2, Simple spinal twist
This is a good movement for stretching the outer thigh and hips.
- Sit on a mat, legs extended, bend your right knee, place your right foot on the outer side of your left leg,
- Maintain upright posture with the pelvic rim, keep the spine upright.
- Inhale, extend your arms to the side, and exhale, move your arms to bend your body to the right, use your elbow to press on the outer side of your right knee, and use your right hand to support the ground, and look in the direction of your right shoulder.
- Hold for 3-5 breaths and then practice the other side.
- The simple spinal twist can also be done lying down.
3, Swan Pose
Enter the arch pose,
- Bend your right knee, place your right small foot on the outer side of your body, keep the pelvic rim stable, and keep the spine upright.
- Inhale, extend your body forward into the swan pose, and keep your hands reaching up to the sky.
- Hold for 2-3 minutes and then practice the other side.
- 4, Stretch strap stretch
- Lie on your back on the mat, legs extended,
- Lift your right leg upward, and place the stretch strap on your right foot, and use your left hand to grip the stretch strap ends.
Exhale, use your hand to stretch the strap to stretch your right leg towards your left side, and look in the direction of your right shoulder.
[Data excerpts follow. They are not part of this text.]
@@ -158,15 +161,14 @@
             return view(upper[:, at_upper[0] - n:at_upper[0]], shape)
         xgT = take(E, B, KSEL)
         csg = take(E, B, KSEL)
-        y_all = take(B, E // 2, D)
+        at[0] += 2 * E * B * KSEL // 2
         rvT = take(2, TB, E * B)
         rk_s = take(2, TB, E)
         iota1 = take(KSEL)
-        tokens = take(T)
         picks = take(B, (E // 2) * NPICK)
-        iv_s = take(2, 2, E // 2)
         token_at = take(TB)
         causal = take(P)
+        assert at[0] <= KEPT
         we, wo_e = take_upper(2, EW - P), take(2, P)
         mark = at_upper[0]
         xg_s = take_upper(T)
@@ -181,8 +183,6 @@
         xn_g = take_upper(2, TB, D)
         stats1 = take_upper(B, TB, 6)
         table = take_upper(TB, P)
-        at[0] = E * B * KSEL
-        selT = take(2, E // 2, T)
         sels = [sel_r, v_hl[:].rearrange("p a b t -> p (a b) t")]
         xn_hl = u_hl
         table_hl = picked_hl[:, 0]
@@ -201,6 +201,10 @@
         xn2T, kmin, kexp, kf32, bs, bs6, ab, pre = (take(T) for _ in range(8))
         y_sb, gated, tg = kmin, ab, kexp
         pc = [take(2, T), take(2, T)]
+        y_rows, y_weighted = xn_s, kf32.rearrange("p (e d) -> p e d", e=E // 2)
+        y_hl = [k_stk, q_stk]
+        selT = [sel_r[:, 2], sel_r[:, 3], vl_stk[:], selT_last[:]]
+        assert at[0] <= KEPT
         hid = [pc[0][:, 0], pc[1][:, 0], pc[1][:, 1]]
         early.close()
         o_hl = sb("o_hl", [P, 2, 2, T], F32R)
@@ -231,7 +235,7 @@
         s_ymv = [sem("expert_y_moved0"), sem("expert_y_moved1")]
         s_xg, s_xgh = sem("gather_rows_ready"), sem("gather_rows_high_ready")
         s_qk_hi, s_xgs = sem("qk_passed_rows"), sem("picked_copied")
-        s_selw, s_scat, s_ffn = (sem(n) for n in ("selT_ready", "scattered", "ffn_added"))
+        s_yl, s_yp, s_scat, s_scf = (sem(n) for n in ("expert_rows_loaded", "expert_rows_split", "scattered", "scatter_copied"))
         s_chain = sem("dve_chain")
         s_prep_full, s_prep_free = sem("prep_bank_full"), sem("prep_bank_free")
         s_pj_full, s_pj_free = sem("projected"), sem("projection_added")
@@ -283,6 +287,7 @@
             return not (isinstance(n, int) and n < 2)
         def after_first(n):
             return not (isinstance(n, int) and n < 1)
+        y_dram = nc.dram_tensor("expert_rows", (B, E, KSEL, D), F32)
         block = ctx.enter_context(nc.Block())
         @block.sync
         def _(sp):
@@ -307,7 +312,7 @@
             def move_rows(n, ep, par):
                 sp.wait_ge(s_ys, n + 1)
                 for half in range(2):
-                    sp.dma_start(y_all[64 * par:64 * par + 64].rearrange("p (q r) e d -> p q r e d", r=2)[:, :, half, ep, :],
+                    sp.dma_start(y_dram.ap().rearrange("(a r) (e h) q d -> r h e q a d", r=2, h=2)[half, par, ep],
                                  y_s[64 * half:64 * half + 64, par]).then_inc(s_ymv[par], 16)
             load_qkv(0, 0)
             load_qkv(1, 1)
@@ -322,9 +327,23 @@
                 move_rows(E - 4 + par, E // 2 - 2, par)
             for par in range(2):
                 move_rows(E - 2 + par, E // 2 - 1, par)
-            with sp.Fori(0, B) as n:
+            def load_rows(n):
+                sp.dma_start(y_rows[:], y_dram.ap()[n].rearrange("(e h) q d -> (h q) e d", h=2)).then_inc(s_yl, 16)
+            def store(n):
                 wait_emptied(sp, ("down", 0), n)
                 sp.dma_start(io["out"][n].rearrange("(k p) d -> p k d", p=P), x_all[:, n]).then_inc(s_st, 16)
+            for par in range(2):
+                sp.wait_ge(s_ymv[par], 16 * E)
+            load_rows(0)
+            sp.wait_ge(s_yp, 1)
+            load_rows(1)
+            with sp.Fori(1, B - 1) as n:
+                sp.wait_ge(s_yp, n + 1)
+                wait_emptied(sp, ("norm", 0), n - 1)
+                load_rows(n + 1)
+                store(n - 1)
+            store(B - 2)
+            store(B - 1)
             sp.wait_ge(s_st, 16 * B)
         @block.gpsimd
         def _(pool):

Hold for 30 seconds and then return to the correct position and practice the other side.
- 5, Peacock Pose
- Stand in mountain pose on the mat, with your hands supporting your hips and your center of gravity shifted to your right foot.
- Inhale, raise your left leg upward to circle around your right thigh, and hook your left heel with your right foot.
- Exhale, enter the peacock pose by bending your knees.
Hold for 5-8 breaths and then practice the other leg.
The peacock pose is different from the other pure stretching movements, it combines strength and stretching. This posture can also be completed while lying down.
- Yoga is about balance. Life should be balanced, and the body should also be balanced. When practicing the flexibility of the outer thigh, don't forget the outer thigh!
- Pay attention to Fen Yi, share health and beauty!